Age differentials within adult STI rates were ignored, but could be added if forthcoming age-disaggregated prevalence data suggested plausible age patterns.

In the longer term, estimates ideally would be made at provincial or district level. In some countries it may already be possible to generate temporal trends for syphilis in ANC women at subnational level. Many high-HIV countries use the Spectrum AIDS Incidence Model for province-level HIV/AIDS estimations;9 57 a similar process could be envisioned for syphilis estimation. In countries where syphilis rates vary considerably by geography, the resulting estimates may more powerfully detect any (upward or downward) time trends, compared with national-level estimation, where trends may get obscured or confounded if survey sites and the balance between low-prevalence and high-prevalence regions happened to change over time.

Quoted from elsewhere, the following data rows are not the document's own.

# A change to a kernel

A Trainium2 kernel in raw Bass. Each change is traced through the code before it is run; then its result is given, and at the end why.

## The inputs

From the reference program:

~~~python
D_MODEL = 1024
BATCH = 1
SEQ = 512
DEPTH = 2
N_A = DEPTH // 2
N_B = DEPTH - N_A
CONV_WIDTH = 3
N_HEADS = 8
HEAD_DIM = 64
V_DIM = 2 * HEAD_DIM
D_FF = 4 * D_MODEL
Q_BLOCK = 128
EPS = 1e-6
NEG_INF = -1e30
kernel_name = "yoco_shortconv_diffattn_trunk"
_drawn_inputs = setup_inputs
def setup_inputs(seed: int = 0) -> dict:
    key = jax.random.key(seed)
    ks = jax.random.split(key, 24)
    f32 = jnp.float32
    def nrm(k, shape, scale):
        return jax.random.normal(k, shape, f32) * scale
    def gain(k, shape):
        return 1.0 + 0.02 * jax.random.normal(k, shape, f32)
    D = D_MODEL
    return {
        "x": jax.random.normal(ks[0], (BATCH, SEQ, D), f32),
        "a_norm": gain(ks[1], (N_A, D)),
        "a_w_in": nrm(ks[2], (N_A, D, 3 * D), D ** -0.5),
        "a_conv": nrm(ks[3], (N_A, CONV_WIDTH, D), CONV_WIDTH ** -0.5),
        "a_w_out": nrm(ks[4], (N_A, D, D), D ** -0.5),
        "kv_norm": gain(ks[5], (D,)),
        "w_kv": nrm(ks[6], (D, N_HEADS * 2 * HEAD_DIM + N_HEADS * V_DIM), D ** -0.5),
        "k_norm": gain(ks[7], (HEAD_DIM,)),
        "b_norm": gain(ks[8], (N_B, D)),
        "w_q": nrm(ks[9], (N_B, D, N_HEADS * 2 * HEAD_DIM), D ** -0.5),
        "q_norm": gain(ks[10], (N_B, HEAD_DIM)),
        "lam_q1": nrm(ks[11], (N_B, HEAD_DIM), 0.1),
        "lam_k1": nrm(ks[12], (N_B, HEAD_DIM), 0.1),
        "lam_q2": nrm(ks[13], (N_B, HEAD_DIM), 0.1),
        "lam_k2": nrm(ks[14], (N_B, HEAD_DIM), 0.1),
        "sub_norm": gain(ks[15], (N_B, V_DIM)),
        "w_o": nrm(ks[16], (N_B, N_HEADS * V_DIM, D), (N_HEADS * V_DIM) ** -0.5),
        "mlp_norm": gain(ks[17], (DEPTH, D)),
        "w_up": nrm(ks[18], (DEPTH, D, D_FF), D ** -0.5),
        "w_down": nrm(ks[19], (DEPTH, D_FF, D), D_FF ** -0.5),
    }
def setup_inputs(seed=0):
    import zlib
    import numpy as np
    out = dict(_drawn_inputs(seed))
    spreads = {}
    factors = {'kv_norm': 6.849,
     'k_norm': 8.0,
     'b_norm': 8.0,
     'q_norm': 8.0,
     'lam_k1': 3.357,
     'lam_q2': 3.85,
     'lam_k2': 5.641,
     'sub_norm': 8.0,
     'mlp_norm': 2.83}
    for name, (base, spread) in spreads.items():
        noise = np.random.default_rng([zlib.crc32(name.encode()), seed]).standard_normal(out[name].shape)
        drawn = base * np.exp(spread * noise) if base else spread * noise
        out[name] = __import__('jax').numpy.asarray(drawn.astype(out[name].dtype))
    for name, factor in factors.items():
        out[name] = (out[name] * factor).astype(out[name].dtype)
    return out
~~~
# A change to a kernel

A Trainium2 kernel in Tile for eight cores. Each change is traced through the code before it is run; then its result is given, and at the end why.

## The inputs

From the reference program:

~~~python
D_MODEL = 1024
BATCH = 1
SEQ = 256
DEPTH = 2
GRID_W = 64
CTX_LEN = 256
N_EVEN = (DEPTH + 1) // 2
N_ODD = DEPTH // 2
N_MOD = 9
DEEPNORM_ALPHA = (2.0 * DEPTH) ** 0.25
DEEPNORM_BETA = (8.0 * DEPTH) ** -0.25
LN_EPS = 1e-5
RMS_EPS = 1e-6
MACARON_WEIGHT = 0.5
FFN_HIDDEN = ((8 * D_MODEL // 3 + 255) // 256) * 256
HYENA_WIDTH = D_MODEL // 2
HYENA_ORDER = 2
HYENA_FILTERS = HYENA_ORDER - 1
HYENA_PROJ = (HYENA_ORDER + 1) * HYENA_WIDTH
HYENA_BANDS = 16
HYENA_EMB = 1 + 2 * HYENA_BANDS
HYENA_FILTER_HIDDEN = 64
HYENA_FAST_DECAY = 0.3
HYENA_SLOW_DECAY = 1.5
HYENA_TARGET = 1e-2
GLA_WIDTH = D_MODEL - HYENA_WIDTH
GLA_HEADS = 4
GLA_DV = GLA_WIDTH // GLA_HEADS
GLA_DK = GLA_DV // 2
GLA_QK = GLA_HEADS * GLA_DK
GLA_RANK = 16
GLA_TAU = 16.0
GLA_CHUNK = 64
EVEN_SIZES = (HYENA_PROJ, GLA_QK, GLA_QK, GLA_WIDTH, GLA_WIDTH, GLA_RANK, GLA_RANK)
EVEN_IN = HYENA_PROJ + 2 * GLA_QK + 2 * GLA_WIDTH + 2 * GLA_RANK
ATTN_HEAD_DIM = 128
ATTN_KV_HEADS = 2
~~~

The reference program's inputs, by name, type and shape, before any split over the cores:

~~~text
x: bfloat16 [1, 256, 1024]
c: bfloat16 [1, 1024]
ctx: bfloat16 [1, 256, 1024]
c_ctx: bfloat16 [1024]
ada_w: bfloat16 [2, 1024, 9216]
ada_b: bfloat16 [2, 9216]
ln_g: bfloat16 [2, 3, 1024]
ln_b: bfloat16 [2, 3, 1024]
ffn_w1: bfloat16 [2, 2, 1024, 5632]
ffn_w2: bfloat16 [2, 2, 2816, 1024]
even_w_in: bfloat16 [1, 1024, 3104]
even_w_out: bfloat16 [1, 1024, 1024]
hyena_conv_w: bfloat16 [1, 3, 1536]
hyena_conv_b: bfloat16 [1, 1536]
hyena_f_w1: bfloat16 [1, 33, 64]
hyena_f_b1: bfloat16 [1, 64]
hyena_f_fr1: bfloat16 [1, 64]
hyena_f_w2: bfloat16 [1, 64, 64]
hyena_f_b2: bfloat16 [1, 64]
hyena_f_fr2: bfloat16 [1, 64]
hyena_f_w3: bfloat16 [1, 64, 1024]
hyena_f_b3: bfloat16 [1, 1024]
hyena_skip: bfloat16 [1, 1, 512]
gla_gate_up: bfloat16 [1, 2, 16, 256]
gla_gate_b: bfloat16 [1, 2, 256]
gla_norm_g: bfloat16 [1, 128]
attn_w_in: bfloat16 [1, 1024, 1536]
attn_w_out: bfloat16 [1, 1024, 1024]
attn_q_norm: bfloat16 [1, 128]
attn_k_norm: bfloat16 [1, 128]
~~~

In conclusion, the new Spectrum-STI estimation method is a promising tool to improve national estimates of STI prevalence and trends over time. The model has been developed for easy use by national surveillance experts, which should help to strengthen STI surveillance, programme design, evaluation and advocacy activities at county, regional and global levels. Spectrum-based STI estimations may, in turn, inform surveillance and programme planning for HIV/AIDS, and be the basis for a future tool to evaluate STI programme impacts and cost-effectiveness.